Ace Combat: Assault Horizon

Distinctly modern airborne warfare...

Kazutoki Kono, producer at Project Aces, is pretty adamant: "We're not calling this title Ace Combat 7 (because) it's been reborn," he explains.

"Assault Horizon is a new dawn for the franchise - for two reasons. Firstly, we're now using real world locations like Russia, Miami, Florida and have gotten a US military author on board for advice.

Secondly, a great deal of the combat emphasis now revolves around what we're calling 'Close Range Assault' - destroying bogies in close proximity at high speeds."

This second bit is what fairly blew our tiny minds during Assault Horizon's ultra visceral demo. Indeed, the footage arguably exuded more of a Western aura than even Tom Clancy's HAWX 2 - the strains of a jet plane riff on Modern Warfare all too apparent in the soundtrack, camera cuts, "f*ck yeah!" dialogue and overall presentation.


Upon interrogation, Kono feigns ignorance: "We're aware that a lot of people are saying that, but we're trying to figure which parts they're talking about! Still, it's a privilege to be compared."

Also rocking the reveal trailer was the badass 'Steel Carnage,' a mechanic that allows players to utterly eviscerate their wounded foes. If you reckon that sounds like the type of barbarism Kratos might dish out to a maimed Cyclops rather than to a plane made of metal, then you're actually on the right lines.

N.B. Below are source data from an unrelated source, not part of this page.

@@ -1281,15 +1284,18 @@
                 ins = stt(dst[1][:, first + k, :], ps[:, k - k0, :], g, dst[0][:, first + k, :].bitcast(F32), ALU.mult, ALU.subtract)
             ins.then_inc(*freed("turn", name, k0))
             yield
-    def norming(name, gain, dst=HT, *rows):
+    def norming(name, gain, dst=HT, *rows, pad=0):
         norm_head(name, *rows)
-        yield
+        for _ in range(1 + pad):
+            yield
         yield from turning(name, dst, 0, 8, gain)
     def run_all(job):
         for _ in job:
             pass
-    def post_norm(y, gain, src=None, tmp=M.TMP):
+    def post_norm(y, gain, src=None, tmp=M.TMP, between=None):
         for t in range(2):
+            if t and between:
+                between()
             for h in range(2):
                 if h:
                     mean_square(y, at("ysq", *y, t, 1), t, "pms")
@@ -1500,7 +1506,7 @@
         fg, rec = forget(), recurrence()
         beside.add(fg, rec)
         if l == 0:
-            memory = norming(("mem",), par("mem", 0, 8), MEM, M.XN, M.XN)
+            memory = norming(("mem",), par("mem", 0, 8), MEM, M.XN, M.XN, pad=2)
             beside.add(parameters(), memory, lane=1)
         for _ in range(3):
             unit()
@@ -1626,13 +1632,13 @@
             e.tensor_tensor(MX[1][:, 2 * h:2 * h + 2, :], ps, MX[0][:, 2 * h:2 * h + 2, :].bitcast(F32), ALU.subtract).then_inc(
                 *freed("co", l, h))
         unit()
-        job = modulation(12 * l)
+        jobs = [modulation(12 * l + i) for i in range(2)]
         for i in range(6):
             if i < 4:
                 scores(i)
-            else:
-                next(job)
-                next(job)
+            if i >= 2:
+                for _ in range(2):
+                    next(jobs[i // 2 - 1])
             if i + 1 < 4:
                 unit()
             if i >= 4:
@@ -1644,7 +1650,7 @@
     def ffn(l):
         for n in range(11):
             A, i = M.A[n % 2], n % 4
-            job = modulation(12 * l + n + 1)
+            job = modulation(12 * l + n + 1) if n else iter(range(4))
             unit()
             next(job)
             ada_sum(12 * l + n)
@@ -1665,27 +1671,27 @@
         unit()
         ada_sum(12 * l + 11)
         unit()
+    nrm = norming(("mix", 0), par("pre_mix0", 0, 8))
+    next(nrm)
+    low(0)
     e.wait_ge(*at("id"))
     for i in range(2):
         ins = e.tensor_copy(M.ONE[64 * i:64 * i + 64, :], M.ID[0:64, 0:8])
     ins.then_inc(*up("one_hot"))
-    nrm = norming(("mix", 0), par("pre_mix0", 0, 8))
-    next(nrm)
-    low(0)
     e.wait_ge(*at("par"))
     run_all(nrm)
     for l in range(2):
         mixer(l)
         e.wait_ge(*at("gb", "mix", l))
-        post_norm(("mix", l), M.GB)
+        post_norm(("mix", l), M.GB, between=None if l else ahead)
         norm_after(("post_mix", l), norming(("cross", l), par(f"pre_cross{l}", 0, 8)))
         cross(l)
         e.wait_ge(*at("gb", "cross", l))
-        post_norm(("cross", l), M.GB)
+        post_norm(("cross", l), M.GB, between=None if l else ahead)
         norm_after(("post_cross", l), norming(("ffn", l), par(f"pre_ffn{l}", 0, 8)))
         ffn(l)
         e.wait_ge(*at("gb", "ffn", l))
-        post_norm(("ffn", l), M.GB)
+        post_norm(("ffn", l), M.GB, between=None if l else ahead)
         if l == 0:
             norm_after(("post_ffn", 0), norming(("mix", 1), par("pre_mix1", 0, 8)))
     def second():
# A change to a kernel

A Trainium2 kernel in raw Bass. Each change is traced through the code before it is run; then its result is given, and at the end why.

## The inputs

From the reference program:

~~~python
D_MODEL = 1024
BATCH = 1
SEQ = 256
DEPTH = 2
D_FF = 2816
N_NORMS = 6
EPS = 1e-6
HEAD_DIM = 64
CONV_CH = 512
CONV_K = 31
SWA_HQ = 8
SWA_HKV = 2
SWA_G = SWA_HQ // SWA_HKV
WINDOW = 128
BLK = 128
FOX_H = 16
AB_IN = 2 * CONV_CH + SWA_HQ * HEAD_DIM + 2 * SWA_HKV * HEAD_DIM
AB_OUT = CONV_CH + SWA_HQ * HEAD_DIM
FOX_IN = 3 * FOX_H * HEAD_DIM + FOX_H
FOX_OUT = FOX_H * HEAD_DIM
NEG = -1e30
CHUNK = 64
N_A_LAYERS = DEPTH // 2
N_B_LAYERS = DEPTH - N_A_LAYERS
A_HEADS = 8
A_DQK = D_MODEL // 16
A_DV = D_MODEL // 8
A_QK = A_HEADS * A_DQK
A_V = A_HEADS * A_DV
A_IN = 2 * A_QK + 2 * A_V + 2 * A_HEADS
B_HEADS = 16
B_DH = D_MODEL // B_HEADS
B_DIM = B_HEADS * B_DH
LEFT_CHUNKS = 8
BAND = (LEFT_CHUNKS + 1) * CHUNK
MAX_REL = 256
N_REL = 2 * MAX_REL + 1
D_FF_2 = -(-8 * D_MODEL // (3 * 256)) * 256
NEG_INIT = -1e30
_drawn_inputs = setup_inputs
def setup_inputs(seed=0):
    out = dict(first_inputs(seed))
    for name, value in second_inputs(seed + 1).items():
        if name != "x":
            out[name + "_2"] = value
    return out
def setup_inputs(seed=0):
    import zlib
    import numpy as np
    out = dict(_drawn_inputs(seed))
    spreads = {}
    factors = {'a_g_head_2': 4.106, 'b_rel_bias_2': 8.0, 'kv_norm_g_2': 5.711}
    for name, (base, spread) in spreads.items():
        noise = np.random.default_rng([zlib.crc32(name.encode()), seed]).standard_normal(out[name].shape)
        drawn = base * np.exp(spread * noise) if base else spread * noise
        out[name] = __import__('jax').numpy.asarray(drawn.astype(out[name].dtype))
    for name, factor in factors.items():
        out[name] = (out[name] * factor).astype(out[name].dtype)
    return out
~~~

"We want you to be able to destroy the enemy totally," reveals Kono. "When you bring down a foe with a missile, if they don't explode into pieces it's simply not realistic. Steel Carnage equates to a kind of bloodlust, a metallic massacre."

There's also a new cinematic flair to Assault Horizon that's both intriguing and befuddling. How does a typical dogfight play out compared to, say, Ace Combat 6? "Previously, each time you downed a plane and moved onto the next target there perhaps wasn't much of a reaction.

Our new assault system means for every player action there's a reaction - right in front of you. It's really exciting." User-friendliness is also key: "We've an entirely new control system to make the action available to new/ more casual players, but we've also retained the classic system for Ace Combat veterans. It's more accessible then, but not necessarily easier."

The new features keep on coming, with what looks suspiciously like a QTE prompt flashing up when you're tailing a bogey. "It's not," reassures Kono. "It's actually a part of the manoeuvre system, and the prompts depend on which aircraft you're flying.


They occur when you're chasing enemies during dogfights - when you're trying to take each other's tails." Erm, well, that sounds like a QTE to us... doesn't it have an effect on balancing? "Well, it doesn't mean you'll always succeed with a single button press. We simply want people who can't control jets to pilot them without any stress."

Before we leave, Kono has one final reveal in store: big choppers. "In real life, helicopters are very difficult to control, but we've aimed to compact the controls so they're exciting and fun to play with.

That said, missions featuring helis focus on the exhilaration of attacking and destroying ground targets." So, it's all about the killing - and we're liking its style.